:: Excerpted data

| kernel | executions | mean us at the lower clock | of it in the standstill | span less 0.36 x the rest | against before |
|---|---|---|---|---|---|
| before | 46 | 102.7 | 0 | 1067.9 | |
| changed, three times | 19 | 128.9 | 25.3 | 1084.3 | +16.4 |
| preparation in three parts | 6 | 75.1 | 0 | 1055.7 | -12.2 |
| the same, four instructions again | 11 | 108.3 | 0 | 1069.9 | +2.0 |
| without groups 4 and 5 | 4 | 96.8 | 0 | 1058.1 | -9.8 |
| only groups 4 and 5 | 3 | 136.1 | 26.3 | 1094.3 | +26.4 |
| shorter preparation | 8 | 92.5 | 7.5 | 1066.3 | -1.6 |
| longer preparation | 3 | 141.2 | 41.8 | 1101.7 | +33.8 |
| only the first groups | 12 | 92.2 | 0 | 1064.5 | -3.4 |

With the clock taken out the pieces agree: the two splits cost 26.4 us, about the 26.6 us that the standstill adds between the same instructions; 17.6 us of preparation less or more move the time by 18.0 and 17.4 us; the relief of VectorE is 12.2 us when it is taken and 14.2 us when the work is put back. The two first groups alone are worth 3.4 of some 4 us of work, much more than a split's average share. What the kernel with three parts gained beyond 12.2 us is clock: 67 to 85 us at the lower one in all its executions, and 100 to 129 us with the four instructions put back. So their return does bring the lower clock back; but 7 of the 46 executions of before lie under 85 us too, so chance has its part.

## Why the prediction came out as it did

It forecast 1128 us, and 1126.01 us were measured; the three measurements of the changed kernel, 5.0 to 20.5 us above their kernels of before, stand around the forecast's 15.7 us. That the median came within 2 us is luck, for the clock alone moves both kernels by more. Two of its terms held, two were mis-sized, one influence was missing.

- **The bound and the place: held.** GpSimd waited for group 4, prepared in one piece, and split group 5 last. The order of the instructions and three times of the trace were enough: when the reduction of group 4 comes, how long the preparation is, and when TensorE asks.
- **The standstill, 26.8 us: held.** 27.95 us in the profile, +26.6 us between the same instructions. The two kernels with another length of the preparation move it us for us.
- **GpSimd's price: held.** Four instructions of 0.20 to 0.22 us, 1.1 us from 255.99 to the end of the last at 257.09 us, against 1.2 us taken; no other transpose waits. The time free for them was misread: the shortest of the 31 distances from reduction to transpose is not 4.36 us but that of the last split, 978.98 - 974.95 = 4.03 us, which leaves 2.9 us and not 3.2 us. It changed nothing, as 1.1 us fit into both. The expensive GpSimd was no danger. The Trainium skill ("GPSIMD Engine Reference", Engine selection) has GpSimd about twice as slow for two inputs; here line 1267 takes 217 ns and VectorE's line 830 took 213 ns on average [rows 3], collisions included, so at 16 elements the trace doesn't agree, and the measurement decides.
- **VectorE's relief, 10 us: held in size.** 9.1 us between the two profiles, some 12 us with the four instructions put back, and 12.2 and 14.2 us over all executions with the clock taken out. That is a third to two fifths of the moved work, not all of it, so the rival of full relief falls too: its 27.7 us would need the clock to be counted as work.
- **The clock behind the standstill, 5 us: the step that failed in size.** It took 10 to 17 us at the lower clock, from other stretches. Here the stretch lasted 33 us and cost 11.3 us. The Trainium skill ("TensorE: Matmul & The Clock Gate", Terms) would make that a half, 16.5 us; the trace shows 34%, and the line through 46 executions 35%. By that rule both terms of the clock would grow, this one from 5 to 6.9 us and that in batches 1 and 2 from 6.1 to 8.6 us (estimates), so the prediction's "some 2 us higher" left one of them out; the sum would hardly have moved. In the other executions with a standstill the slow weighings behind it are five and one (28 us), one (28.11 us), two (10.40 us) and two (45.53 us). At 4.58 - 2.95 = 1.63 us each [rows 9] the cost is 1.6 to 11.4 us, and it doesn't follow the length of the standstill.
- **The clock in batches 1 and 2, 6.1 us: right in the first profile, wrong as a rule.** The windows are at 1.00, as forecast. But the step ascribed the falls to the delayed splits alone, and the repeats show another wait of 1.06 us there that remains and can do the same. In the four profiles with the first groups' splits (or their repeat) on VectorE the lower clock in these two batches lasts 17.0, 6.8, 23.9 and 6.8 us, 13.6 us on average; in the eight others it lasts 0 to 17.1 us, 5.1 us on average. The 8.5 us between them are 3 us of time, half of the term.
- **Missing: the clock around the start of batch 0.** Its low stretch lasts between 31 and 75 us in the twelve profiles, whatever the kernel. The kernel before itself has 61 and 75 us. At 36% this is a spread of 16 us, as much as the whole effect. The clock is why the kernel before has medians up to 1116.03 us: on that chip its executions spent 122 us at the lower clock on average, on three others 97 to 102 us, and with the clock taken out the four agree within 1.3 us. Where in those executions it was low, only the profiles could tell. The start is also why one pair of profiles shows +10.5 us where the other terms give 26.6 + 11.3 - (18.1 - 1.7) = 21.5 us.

::::
:: Excerpted data

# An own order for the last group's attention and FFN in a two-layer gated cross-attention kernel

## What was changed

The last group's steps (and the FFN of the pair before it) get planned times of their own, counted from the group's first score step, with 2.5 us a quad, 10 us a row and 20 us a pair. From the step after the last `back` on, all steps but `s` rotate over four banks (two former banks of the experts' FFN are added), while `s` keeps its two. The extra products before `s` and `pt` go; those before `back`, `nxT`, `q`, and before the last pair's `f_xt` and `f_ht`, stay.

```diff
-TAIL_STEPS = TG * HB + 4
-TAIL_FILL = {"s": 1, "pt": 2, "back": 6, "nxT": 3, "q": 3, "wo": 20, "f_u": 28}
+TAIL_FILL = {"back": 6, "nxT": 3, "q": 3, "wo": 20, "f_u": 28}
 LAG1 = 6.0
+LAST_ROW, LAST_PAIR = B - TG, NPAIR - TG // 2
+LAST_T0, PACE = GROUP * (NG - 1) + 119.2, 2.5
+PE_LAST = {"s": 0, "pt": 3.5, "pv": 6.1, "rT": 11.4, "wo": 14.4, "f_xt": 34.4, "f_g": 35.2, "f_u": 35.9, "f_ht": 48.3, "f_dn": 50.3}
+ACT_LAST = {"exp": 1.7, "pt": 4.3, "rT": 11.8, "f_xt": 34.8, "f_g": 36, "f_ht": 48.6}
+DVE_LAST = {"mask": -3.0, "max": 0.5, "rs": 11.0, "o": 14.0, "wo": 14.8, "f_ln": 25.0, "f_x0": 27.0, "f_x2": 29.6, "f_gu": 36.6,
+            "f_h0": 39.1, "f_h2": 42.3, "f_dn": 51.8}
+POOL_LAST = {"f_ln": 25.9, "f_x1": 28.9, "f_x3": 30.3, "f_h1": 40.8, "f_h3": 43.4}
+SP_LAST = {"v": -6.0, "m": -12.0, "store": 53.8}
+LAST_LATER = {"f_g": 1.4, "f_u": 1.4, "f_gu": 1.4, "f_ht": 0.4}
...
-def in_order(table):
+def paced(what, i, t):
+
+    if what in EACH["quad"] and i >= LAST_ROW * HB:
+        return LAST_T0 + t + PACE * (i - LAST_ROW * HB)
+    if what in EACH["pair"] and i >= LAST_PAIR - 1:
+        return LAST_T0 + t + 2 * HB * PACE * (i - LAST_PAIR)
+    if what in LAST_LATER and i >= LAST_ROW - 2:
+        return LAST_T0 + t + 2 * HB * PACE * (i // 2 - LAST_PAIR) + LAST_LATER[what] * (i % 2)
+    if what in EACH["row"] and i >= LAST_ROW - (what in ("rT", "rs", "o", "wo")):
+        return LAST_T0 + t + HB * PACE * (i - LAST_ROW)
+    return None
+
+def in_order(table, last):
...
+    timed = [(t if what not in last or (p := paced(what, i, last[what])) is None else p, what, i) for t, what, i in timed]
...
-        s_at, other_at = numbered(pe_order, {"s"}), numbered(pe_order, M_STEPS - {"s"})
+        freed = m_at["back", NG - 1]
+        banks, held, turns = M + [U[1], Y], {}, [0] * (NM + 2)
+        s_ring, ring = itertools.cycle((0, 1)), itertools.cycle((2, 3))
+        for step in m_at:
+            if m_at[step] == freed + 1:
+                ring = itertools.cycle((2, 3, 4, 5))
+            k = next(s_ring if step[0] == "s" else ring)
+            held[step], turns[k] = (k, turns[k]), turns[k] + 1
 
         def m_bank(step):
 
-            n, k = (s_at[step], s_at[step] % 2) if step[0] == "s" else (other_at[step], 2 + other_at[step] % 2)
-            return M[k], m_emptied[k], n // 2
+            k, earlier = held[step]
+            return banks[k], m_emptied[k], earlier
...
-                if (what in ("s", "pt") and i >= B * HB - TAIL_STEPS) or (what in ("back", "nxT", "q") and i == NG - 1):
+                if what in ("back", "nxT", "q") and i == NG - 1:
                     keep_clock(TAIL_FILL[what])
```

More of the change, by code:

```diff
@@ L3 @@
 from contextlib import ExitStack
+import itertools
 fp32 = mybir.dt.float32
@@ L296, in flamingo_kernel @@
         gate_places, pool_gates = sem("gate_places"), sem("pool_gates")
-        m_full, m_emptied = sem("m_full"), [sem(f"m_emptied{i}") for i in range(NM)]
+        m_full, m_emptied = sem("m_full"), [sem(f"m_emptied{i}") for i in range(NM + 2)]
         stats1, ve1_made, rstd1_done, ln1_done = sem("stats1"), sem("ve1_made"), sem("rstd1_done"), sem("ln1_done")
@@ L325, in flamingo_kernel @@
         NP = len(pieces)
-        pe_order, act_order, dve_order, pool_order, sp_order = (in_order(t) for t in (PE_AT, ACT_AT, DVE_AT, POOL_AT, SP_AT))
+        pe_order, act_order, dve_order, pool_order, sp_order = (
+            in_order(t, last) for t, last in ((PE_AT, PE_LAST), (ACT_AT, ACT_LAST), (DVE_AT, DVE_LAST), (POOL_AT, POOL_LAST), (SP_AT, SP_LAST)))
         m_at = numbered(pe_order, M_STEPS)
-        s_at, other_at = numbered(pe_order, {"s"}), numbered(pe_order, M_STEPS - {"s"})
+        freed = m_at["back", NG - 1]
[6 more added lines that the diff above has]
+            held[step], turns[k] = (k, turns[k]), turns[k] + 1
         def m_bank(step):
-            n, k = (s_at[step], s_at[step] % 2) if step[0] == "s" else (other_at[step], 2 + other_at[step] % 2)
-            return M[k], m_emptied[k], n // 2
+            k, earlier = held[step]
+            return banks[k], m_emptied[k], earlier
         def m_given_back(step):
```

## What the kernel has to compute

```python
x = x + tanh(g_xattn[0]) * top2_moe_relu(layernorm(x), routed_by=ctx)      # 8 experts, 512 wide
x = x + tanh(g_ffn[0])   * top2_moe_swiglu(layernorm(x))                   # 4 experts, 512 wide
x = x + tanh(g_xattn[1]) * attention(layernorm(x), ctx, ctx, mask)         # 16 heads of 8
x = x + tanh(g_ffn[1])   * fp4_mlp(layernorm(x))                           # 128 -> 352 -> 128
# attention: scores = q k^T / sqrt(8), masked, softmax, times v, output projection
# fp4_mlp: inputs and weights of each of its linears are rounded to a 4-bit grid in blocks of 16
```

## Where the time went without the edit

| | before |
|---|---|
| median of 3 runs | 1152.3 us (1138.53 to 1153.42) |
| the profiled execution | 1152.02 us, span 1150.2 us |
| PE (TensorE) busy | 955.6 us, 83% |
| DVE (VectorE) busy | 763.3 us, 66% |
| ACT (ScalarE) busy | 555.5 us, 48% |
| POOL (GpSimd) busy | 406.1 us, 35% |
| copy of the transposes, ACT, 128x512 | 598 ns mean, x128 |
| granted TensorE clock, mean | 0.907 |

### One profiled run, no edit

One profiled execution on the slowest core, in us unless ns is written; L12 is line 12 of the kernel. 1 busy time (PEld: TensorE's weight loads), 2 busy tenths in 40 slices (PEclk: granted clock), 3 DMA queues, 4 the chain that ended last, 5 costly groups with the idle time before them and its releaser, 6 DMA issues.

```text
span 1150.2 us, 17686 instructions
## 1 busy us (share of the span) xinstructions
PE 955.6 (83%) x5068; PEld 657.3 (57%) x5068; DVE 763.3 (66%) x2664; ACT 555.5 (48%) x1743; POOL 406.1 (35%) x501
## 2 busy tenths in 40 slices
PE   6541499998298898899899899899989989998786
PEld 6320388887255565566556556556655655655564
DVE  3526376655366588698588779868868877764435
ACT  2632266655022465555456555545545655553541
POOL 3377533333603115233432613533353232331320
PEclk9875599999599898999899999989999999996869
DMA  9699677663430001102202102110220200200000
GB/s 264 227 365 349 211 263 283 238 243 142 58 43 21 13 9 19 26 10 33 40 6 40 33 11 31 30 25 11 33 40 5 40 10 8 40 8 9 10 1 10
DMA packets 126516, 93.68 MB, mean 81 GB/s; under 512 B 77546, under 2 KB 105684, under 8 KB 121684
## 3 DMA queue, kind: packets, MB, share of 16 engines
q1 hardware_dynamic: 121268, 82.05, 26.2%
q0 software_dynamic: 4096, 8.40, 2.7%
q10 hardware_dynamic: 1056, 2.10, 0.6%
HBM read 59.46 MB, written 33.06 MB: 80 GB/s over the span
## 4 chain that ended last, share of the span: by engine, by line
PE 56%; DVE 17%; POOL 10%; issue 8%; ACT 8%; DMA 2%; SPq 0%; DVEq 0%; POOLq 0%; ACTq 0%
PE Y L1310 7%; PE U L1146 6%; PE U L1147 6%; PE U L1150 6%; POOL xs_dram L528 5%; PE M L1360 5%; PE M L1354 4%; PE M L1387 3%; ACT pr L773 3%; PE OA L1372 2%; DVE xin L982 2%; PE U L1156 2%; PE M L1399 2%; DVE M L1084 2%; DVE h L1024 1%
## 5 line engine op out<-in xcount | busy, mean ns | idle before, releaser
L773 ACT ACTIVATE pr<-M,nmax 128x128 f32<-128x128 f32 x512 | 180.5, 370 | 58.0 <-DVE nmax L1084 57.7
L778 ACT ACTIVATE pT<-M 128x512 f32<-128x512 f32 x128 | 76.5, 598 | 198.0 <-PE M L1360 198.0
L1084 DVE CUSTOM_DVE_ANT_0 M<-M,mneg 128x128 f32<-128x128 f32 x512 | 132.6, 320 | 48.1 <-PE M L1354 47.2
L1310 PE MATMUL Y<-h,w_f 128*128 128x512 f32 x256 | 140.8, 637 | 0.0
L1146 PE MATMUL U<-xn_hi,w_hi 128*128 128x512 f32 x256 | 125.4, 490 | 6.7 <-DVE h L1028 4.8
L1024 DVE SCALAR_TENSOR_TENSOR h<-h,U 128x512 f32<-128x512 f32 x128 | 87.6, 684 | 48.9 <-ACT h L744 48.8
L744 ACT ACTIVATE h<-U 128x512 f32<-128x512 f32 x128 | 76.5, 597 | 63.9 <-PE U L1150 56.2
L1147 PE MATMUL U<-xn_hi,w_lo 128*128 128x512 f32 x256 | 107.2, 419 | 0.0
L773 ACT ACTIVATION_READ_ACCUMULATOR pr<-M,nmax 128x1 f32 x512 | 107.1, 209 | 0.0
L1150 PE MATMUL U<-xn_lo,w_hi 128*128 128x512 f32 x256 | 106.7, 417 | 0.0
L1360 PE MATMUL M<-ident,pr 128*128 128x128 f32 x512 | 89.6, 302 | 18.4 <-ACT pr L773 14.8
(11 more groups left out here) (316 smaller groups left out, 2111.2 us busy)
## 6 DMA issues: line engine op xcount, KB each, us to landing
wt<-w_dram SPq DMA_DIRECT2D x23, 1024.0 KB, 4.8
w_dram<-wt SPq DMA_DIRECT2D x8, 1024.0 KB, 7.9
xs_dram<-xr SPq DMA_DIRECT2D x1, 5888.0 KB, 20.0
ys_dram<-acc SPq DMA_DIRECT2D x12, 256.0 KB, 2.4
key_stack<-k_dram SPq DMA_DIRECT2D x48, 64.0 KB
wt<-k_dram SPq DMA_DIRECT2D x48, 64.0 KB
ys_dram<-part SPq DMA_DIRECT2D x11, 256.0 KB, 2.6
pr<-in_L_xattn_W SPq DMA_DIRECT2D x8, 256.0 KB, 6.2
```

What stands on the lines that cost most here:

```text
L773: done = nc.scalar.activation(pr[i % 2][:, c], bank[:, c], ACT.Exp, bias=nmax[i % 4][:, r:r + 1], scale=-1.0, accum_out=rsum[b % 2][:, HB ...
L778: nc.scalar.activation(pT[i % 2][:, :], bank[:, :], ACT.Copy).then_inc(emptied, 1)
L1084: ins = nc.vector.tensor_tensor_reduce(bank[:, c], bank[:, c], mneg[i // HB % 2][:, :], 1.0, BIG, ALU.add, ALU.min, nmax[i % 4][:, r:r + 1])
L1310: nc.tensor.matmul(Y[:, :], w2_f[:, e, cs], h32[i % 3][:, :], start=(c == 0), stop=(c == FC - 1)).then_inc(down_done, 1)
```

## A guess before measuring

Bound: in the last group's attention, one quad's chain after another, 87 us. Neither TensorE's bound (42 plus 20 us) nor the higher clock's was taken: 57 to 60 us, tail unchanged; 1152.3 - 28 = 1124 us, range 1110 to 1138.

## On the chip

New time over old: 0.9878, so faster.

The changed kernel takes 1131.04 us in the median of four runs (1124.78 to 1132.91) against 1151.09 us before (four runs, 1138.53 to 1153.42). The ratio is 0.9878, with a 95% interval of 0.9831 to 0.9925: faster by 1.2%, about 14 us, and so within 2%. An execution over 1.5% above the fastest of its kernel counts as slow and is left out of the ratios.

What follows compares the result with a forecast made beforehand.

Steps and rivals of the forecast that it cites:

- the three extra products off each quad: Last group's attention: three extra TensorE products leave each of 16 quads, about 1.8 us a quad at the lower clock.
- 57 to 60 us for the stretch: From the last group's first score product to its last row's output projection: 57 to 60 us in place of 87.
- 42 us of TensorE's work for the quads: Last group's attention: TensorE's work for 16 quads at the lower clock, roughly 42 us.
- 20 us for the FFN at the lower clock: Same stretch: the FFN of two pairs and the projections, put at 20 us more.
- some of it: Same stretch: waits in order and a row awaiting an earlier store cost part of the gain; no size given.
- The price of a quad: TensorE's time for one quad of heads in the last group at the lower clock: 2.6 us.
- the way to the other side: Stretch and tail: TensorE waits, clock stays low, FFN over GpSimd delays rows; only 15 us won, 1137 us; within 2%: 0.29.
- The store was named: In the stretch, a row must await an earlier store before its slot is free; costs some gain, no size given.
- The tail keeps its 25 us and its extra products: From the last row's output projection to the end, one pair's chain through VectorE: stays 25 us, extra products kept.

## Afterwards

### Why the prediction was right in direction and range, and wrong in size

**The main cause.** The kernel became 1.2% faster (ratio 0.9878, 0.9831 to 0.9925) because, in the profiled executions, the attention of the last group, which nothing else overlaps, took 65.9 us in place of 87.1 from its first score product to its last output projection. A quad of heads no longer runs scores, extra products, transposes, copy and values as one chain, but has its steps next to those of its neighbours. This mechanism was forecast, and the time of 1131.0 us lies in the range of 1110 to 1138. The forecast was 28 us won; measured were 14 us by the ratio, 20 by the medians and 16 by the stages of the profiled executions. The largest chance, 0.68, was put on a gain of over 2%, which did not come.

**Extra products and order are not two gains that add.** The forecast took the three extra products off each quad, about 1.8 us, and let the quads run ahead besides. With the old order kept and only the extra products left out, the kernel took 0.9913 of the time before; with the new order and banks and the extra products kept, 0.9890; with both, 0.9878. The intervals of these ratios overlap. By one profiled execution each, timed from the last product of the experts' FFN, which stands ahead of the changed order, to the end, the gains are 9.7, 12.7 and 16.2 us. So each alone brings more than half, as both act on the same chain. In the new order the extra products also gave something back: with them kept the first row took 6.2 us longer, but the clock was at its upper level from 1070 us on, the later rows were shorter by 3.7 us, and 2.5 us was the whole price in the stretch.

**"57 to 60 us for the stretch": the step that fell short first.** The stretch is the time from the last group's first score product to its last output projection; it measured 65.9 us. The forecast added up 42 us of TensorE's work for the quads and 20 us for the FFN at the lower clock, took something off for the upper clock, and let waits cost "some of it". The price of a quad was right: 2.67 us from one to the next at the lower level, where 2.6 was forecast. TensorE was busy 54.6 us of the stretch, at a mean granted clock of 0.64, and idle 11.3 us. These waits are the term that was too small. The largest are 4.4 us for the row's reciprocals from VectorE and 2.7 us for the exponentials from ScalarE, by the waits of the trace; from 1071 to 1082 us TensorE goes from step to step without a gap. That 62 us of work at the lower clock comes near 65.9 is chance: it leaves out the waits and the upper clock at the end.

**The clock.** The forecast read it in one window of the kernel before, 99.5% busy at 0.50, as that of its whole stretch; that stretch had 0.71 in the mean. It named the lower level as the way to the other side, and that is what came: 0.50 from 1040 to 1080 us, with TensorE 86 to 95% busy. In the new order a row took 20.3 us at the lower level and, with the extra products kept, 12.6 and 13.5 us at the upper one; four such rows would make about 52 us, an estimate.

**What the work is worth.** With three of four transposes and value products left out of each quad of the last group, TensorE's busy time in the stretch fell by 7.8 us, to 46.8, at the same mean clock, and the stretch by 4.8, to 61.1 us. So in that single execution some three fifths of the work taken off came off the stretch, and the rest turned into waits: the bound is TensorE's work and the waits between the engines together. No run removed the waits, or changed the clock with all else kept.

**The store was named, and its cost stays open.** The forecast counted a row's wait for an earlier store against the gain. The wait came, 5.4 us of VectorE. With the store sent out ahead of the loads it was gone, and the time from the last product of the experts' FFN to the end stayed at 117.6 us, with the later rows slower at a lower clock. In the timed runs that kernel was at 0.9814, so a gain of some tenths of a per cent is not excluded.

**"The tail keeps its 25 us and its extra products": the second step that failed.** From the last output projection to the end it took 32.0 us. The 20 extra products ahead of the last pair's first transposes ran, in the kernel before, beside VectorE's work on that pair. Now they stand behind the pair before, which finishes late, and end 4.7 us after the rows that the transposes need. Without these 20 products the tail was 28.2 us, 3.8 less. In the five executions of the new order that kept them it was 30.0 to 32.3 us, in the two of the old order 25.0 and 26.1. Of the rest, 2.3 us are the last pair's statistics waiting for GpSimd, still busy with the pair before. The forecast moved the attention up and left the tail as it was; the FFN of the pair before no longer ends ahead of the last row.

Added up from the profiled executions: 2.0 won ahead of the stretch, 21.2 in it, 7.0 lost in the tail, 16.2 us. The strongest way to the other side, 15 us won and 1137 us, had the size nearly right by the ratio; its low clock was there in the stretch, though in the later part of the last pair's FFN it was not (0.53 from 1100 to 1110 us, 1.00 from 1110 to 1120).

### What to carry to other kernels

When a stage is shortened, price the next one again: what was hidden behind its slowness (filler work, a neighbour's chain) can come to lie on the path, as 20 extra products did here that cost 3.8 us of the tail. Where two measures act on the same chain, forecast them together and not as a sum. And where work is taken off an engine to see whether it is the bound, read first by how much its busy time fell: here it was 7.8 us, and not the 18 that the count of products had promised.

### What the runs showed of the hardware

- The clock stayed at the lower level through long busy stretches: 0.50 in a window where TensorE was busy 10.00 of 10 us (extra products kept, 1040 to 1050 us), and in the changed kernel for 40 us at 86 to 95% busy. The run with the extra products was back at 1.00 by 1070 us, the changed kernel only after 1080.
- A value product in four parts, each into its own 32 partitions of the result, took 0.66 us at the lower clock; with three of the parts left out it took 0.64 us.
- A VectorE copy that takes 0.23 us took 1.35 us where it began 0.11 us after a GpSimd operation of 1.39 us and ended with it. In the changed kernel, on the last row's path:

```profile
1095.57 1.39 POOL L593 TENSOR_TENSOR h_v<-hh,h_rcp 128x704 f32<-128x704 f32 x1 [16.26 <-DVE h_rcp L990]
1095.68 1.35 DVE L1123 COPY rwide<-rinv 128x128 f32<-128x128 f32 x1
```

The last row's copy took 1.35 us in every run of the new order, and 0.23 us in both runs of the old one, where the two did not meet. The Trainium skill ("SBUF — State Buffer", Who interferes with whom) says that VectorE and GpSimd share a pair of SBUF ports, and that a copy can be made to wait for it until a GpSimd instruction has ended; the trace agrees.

::::

### Required action
Copy each line of the data that contains the word "mneg", leaving the other lines out.

### Solution to this exercise
L1084 DVE CUSTOM_DVE_ANT_0 M<-M,mneg 128x128 f32<-128x128 f32 x512 | 132.6, 320 | 48.1 <-PE M L1354 47.2
L1084: ins = nc.vector.tensor_tensor_reduce(bank[:, c], bank[:, c], mneg[i // HB % 2][:, :], 1.0, BIG, ALU.add, ALU.min, nmax[i % 4][:, r:r + 1])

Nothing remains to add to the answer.